Pelaksanaan PKLH ini diperkuat dengan memorandum bersama antara

Depdiknas dengan Kantor Menteri Negara Lingkungan Hidup No. 0142/U/1996
dan Kep. 89/MenLH/5/1996 tentang pembinaan dan pengembangan pendidikan lingkungan hidup.

Rahardjo (2004:45), mengungkapkan bahwa DEPDIKNAS telah lama melaksanakan program PKLH di sekolah dasar yang disesuaikan ke dalam lima bidang studi yaitu IPS, IPA, Bahasa Indonesia, agama, dan orkes.
Siswa sekolah dasar secara formal telah mengenal konsep-konsep PKLH, dengan demikian Susilowati (2003:9), menekankan bahwa untuk menjamin keberhasilan pendidikan lingkungan di sekolah dasar, maka pengetahuan guru- guru sekolah dasar tentang lingkungan harus memadai.

Di sisi lain para guru masih kurang memiliki wawasan tentang kependudukan dan lingkungan hidup, akibatnya pengintegrasian pendidikan kependudukan dan lingkungan hidup ke dalam materi pelajaran masih kurang (Anonim c 2002:2). Menurut Siskandar (2002:5), pendidikan di sekolah sangat strategis sebagai tempat untuk merencanakan dan melaksanakan pendidikan yang diberi muatan nilai-nilai, pengetahuan, dan pembiasaan perilaku positif dalam rangka memberikan kesadaran tentang pentingnya sikap dan perilaku untuk melestarikan lingkungannya.

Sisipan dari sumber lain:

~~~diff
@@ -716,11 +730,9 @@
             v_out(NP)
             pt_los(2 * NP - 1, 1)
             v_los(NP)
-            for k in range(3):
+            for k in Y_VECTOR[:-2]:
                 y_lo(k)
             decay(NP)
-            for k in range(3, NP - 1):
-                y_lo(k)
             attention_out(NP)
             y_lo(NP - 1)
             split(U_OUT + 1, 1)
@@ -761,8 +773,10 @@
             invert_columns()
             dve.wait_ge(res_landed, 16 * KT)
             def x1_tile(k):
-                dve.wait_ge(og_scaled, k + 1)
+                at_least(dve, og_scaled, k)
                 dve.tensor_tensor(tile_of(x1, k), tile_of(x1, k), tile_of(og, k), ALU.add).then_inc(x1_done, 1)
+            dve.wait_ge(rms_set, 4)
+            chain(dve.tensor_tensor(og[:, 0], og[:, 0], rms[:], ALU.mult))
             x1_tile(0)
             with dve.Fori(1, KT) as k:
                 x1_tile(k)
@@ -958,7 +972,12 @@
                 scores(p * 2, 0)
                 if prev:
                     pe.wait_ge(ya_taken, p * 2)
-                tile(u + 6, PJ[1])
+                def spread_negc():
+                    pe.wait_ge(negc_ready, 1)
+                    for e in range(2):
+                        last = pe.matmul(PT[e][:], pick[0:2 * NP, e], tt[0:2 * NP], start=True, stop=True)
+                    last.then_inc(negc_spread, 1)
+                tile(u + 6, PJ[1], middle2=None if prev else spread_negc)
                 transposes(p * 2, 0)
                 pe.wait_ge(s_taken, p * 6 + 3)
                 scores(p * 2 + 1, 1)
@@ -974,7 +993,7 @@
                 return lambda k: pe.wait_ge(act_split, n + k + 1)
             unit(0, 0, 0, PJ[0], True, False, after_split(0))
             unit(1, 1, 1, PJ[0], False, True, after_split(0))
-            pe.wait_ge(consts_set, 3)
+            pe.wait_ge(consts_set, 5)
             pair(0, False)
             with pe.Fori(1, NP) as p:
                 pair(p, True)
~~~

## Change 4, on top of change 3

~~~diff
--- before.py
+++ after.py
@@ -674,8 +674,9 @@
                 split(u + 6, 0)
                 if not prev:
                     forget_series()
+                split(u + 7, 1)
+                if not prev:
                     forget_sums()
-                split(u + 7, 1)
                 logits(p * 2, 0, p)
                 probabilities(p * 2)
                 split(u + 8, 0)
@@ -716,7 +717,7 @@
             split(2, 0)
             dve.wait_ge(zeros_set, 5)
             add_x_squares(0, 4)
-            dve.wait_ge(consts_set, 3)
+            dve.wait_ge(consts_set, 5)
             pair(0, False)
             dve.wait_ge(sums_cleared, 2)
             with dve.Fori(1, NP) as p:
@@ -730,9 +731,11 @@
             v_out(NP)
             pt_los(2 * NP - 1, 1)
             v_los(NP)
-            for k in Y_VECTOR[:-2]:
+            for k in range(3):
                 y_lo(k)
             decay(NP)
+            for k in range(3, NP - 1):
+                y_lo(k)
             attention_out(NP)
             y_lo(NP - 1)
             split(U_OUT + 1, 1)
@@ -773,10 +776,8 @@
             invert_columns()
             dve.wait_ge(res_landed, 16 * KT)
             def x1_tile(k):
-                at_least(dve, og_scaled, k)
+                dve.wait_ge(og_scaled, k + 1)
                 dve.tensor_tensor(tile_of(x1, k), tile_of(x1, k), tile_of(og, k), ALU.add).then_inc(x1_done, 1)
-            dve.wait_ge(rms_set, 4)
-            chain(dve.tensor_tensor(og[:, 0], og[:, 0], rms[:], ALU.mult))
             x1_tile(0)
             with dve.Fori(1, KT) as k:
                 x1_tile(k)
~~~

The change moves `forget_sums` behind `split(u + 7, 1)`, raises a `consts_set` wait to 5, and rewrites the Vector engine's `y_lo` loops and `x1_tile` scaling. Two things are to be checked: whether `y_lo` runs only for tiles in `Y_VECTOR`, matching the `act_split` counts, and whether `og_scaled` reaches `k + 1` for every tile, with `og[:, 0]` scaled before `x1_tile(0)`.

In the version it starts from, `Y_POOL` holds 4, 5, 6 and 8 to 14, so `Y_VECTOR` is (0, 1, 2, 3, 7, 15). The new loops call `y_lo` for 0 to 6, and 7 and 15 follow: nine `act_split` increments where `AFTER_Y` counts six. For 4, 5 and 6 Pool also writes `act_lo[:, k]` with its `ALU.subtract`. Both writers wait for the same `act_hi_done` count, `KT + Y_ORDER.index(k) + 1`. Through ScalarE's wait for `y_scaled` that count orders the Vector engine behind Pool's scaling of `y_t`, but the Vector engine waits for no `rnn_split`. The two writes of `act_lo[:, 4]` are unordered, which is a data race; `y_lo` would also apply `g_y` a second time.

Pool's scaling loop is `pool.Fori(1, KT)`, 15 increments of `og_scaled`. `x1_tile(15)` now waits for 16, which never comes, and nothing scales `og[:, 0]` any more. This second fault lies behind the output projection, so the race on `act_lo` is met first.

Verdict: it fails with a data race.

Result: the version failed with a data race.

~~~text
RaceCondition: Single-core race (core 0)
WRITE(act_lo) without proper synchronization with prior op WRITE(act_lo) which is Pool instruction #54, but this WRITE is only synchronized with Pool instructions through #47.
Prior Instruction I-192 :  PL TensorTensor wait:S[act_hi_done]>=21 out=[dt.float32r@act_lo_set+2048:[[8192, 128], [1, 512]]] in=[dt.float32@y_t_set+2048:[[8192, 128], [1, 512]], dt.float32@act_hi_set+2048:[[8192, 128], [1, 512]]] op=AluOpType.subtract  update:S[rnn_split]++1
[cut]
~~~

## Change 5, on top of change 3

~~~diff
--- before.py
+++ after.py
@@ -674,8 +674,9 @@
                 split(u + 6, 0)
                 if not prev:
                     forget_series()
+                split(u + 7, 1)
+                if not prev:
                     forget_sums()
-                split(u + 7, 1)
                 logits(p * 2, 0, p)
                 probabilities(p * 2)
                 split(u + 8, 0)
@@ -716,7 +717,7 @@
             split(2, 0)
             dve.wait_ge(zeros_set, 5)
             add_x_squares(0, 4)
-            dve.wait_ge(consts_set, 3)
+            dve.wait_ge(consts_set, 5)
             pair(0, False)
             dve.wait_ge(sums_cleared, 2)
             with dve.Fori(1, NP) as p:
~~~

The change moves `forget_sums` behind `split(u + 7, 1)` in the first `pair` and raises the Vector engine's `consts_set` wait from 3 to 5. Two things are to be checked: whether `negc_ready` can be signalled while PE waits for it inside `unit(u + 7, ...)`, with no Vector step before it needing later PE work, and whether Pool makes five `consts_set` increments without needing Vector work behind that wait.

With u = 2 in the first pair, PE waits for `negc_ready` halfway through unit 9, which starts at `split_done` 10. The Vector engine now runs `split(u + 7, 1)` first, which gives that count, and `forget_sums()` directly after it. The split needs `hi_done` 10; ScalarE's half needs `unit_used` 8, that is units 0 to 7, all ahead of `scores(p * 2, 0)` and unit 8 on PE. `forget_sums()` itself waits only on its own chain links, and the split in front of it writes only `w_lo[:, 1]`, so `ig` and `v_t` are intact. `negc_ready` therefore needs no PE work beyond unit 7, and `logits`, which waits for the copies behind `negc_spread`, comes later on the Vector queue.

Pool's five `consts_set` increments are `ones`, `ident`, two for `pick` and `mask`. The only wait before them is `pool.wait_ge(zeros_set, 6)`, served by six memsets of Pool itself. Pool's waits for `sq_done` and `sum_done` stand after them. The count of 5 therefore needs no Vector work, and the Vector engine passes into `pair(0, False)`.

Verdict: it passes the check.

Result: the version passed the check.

Dari latar belakang di atas maka peneliti tertarik untuk melakukan penelitian di kelas 4, 5, dan 6 dengan mempertimbangkan aspek perkembangan kognitif siswa menurut William Stern dan Clam Stern (dalam Ahmadi dan Munawar Soleh 2005:91), bahwa anak usia 9 – 10 tahun (kelas tinggi) telah dapat mengamati relasi/hubungan kausal dari benda-benda dan peristiwa-peristiwa dan mulai memperhatkan ciri-ciri dan sifat-sifat dari benda sebagai objek
pengamatannya. Berdasarkan pertimbangan di atas maka peneliti mengadakan penelitian dengan judul “Kemampuan Guru dalam Mengintegrasikan Pendidikan Kependudukan dan Lingkungan Hidup (PKLH) dengan Mata Pelajaran Sains dan Pengetahuan Sosial di SD Negeri Se-Kecamatan Semarang Selatan Kota Semarang Tahun 2006/2007).